Task item -
Only certain lines below are wanted: those starting at the line containing "2. Space, bytes" and ending at the line containing "The Trainium skill's SBUF", both included, each retyped exactly.

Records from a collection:
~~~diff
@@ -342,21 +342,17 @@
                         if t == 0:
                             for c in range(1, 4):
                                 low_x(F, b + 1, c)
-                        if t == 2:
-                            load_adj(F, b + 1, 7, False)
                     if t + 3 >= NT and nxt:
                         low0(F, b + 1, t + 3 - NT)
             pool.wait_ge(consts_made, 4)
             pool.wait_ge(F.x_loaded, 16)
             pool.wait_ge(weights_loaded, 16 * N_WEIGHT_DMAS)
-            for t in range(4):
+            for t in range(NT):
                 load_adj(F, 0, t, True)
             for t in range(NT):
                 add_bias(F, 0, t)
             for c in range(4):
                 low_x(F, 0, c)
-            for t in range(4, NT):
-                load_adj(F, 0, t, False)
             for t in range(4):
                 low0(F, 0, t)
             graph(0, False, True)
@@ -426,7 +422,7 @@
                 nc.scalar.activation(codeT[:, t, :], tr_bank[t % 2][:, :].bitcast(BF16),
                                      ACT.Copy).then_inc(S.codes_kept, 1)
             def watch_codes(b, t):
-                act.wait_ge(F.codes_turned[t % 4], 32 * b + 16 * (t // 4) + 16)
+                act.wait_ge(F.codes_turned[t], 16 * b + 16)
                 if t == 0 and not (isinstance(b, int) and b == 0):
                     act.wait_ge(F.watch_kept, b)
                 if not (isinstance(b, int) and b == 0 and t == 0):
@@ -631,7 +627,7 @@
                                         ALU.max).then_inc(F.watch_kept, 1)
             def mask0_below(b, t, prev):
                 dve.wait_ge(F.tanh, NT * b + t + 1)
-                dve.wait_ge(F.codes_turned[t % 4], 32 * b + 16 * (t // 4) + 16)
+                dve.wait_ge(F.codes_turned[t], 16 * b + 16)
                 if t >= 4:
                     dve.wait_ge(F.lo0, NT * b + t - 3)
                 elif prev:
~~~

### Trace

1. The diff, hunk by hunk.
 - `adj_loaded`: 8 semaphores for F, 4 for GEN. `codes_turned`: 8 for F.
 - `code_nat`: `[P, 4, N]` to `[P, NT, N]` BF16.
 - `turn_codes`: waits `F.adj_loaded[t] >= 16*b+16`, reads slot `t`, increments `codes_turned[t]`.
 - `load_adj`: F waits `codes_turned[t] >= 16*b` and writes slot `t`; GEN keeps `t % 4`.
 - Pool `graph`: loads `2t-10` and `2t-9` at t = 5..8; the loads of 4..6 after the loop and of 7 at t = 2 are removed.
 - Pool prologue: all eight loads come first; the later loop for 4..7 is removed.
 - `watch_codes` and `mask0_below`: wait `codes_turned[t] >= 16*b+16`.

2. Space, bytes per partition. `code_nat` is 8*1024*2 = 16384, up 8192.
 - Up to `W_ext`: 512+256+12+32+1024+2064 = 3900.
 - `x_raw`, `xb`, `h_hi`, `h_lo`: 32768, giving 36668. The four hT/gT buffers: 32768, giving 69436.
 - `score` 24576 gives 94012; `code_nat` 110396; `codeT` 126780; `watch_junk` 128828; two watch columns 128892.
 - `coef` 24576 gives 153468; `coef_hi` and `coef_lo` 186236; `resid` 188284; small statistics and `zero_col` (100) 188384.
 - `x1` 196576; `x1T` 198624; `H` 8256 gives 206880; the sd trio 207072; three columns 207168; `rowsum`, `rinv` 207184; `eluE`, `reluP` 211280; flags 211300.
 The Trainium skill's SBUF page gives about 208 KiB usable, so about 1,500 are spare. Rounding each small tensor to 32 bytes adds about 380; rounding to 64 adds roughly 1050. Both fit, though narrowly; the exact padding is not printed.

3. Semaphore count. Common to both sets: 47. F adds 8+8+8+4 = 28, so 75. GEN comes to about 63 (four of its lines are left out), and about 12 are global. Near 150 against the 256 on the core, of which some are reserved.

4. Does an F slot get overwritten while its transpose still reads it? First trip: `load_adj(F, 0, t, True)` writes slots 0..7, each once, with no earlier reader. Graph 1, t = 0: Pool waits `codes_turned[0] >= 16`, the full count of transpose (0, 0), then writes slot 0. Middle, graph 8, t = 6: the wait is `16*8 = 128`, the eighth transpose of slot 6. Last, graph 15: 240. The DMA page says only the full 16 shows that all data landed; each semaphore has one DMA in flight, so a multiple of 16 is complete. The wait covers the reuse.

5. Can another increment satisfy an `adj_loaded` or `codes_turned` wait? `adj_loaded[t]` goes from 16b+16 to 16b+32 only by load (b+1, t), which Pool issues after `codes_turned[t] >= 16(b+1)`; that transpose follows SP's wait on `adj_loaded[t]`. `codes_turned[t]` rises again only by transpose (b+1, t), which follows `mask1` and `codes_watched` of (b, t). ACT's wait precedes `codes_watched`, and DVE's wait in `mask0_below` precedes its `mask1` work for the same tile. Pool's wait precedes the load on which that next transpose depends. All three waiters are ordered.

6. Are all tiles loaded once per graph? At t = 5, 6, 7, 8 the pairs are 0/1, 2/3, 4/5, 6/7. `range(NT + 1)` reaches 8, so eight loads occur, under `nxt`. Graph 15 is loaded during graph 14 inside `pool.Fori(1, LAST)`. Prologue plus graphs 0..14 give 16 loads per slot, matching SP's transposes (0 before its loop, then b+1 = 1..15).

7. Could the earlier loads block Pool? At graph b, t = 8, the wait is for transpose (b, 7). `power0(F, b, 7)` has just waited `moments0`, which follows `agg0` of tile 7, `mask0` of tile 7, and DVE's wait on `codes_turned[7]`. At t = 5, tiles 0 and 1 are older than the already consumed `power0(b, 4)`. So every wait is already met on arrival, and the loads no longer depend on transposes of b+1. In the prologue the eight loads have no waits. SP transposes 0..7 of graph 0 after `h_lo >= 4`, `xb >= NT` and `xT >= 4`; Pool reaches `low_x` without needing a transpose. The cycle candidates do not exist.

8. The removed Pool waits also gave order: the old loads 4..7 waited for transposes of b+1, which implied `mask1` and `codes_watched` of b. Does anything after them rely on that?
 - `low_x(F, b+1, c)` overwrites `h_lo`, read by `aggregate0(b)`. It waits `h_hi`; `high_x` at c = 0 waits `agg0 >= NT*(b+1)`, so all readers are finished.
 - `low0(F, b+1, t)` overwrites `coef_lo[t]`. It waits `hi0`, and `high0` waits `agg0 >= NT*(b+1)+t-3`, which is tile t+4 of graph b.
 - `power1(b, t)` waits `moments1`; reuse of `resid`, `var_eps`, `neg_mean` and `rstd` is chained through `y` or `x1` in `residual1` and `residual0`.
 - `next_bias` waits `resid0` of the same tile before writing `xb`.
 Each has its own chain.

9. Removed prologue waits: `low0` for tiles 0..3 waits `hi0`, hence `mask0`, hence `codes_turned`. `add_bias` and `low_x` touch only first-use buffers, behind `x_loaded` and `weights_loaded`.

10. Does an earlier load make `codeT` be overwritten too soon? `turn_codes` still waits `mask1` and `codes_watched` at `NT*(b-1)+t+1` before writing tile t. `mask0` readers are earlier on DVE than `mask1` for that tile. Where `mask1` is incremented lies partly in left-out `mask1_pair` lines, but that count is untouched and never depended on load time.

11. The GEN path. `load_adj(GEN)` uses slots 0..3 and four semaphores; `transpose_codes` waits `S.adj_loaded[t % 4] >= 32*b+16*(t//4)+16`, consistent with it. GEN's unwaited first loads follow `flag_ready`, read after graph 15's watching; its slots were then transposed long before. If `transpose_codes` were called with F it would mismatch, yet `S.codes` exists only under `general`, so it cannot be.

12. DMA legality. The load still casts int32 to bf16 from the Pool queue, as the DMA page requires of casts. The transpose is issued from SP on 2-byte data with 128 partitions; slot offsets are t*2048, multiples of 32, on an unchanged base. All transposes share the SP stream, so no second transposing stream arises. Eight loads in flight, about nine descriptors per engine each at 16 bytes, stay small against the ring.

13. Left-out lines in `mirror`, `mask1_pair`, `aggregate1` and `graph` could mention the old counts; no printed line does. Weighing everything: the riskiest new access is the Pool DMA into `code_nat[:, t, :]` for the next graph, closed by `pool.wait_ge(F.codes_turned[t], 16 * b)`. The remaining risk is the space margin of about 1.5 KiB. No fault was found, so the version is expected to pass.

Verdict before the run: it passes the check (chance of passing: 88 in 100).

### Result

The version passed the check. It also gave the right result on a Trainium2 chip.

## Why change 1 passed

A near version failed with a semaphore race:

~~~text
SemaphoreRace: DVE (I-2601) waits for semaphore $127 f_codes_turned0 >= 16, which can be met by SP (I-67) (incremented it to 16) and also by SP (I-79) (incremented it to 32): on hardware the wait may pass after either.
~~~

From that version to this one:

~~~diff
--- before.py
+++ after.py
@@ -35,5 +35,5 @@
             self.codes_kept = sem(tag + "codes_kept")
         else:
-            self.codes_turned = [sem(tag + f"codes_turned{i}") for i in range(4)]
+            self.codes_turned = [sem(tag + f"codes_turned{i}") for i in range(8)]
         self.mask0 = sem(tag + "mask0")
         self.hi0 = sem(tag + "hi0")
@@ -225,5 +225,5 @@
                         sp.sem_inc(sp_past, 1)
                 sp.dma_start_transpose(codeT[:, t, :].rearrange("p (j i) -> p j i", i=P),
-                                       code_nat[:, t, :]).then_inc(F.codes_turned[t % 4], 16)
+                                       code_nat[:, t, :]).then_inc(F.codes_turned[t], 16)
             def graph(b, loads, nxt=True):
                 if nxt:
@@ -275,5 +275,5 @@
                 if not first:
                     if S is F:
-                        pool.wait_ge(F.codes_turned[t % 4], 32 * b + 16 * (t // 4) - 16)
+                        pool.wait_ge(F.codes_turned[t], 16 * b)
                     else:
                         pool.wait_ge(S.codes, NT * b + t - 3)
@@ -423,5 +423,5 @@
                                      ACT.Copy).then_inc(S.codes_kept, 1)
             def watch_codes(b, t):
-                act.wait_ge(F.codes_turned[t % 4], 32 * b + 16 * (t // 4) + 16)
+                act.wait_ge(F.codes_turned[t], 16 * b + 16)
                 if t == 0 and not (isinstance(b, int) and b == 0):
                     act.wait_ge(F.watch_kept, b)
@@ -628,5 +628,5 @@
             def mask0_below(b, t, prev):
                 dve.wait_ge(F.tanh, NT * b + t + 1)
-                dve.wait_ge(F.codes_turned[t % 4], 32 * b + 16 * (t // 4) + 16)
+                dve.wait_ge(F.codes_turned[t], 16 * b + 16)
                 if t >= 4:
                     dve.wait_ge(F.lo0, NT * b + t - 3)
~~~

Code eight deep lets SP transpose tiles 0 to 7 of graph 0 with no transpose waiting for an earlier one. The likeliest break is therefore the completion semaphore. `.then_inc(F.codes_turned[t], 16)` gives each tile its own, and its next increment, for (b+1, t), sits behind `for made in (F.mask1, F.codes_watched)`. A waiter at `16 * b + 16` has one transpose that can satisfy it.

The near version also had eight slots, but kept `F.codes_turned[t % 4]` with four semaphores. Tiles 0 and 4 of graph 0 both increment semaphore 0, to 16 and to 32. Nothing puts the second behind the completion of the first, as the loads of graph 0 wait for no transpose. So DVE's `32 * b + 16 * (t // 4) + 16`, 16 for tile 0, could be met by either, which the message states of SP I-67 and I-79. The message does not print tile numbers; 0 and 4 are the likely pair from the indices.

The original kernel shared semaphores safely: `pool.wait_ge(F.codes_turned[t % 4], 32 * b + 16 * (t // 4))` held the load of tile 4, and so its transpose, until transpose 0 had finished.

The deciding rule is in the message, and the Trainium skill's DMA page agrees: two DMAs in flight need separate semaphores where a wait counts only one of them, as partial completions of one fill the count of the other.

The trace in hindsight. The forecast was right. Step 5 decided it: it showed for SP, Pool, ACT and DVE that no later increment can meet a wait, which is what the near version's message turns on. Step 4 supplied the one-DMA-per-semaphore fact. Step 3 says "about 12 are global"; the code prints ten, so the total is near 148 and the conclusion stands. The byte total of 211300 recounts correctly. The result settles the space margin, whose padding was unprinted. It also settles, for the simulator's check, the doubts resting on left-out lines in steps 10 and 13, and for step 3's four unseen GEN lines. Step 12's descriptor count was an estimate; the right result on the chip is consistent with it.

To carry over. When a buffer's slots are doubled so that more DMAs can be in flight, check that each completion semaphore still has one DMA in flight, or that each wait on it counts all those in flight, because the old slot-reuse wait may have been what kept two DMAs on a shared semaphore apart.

Task output -
2. Space, bytes per partition. `code_nat` is 8*1024*2 = 16384, up 8192.
 - Up to `W_ext`: 512+256+12+32+1024+2064 = 3900.
 - `x_raw`, `xb`, `h_hi`, `h_lo`: 32768, giving 36668. The four hT/gT buffers: 32768, giving 69436.
 - `score` 24576 gives 94012; `code_nat` 110396; `codeT` 126780; `watch_junk` 128828; two watch columns 128892.
 - `coef` 24576 gives 153468; `coef_hi` and `coef_lo` 186236; `resid` 188284; small statistics and `zero_col` (100) 188384.
 - `x1` 196576; `x1T` 198624; `H` 8256 gives 206880; the sd trio 207072; three columns 207168; `rowsum`, `rinv` 207184; `eluE`, `reluP` 211280; flags 211300.
 The Trainium skill's SBUF page gives about 208 KiB usable, so about 1,500 are spare. Rounding each small tensor to 32 bytes adds about 380; rounding to 64 adds roughly 1050. Both fit, though narrowly; the exact padding is not printed.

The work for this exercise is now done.